For the listing below, give the number of lines in which "terms" occurs. Add nothing.
··· DATASET EXTRACT
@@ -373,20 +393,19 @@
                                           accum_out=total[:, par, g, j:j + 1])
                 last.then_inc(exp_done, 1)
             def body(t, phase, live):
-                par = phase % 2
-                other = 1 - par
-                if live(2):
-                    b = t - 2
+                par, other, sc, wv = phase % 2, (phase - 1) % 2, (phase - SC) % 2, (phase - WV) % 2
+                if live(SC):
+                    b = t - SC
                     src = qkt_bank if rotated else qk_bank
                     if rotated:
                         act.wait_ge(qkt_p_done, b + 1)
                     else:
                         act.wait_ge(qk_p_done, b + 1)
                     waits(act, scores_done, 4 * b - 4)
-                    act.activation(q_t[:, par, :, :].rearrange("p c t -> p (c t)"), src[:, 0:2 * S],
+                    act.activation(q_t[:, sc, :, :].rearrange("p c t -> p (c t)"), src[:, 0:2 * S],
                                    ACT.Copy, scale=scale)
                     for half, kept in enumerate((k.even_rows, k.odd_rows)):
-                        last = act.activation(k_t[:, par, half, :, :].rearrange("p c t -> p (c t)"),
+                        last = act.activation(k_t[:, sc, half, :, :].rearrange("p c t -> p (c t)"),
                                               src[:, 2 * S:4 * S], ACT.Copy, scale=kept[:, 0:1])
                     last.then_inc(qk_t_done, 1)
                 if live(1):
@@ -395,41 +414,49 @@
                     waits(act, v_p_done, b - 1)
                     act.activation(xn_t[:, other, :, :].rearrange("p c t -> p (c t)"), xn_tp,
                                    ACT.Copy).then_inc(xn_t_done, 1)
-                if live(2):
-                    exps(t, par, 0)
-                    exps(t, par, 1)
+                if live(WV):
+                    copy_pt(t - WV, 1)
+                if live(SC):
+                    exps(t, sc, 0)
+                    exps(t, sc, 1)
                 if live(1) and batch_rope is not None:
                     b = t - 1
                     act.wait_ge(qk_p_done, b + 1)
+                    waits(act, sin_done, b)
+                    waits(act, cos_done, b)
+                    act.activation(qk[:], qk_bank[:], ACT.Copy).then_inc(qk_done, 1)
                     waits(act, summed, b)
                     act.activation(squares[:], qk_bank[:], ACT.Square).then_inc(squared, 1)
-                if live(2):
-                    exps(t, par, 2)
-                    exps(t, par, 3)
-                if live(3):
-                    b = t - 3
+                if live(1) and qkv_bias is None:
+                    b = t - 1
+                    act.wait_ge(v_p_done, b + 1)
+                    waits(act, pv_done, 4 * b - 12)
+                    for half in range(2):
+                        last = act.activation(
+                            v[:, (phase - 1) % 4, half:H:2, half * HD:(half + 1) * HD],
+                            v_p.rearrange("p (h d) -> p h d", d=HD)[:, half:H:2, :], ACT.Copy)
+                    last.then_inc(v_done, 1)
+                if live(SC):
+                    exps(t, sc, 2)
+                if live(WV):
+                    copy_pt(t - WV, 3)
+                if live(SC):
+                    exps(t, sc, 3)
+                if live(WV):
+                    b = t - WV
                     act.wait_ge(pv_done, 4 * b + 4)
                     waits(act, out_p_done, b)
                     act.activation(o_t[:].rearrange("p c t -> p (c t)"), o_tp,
······
··· DATASET EXTRACT
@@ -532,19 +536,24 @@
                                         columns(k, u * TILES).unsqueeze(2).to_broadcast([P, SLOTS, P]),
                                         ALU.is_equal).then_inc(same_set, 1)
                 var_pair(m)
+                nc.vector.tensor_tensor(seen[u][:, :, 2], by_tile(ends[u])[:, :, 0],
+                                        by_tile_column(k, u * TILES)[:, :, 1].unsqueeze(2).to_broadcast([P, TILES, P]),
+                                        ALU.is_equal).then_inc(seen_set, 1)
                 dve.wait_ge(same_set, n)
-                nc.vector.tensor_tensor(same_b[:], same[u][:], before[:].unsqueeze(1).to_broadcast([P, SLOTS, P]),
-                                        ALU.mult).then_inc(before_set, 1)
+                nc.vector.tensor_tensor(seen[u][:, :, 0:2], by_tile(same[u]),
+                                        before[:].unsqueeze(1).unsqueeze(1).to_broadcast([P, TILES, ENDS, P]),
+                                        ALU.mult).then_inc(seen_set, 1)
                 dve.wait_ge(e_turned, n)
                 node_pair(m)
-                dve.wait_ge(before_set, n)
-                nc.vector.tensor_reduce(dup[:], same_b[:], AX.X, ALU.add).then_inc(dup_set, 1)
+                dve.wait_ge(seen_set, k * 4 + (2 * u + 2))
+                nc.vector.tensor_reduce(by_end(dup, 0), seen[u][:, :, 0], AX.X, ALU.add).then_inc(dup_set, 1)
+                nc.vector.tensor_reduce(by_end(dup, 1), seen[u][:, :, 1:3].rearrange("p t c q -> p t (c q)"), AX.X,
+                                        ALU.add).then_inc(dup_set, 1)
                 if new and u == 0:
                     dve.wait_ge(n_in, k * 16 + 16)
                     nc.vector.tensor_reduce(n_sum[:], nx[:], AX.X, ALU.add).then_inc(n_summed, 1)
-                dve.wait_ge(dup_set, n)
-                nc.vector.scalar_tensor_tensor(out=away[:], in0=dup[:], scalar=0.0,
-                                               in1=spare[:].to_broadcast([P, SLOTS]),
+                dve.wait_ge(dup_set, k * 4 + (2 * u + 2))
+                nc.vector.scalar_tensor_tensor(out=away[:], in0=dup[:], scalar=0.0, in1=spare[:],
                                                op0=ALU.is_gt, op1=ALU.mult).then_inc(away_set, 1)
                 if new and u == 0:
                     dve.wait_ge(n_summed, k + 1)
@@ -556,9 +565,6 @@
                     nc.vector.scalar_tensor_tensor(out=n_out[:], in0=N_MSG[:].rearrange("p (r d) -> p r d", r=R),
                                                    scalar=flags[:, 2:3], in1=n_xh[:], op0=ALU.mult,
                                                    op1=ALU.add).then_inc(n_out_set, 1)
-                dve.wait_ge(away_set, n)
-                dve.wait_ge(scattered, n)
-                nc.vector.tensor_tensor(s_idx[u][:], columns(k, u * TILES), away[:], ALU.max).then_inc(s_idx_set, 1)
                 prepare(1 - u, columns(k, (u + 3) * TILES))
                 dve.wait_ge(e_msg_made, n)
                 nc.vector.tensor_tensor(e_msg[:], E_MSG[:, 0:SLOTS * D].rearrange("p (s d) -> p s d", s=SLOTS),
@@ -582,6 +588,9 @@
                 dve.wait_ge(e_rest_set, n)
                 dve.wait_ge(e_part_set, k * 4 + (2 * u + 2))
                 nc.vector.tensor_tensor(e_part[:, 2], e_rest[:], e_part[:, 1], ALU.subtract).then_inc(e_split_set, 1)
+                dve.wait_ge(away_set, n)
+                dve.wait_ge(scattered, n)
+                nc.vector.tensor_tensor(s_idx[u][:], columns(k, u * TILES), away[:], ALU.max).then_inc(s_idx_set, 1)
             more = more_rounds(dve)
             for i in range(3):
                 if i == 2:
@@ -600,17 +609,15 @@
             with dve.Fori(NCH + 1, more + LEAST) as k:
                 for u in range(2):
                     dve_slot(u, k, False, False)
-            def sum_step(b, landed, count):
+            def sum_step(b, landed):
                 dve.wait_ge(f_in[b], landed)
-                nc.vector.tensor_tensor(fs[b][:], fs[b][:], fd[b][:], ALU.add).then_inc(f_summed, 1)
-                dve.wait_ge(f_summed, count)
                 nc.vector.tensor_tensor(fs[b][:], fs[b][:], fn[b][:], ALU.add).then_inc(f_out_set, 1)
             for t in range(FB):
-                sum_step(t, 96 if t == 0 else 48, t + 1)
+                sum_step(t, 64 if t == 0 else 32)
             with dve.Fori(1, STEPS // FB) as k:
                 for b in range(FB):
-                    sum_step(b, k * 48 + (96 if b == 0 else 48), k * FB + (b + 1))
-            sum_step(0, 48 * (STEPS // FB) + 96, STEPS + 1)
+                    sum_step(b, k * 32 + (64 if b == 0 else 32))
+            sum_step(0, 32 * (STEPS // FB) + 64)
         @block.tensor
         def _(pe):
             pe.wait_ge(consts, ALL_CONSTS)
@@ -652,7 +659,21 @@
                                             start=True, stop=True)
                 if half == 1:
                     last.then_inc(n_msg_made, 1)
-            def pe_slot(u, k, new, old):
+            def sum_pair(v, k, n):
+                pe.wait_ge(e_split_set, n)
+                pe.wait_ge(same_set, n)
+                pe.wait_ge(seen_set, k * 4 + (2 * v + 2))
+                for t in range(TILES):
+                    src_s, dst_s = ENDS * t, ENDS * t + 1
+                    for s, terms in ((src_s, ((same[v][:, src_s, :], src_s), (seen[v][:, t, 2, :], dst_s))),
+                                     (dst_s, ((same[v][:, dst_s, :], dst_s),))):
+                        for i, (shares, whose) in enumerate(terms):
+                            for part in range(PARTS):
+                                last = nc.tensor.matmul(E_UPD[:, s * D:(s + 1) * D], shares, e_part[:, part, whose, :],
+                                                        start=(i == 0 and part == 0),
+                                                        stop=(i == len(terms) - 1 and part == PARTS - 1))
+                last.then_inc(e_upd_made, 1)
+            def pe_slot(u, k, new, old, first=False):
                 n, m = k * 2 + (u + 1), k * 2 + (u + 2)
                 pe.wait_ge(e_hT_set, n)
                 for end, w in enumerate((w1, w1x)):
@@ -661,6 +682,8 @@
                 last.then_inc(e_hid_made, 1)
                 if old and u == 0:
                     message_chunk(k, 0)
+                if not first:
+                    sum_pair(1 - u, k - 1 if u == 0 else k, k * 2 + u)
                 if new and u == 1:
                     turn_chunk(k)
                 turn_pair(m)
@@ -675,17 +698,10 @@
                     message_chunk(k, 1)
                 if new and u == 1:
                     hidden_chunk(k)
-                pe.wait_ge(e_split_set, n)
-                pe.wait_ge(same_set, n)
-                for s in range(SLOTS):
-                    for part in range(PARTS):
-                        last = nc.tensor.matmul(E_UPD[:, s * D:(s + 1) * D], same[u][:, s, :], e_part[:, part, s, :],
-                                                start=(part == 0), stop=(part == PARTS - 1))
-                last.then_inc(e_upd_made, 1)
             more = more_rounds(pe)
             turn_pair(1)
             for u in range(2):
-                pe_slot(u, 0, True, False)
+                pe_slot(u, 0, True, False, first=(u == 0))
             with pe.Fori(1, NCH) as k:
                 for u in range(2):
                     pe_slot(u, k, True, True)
······
== ANSWER SECTION ==
3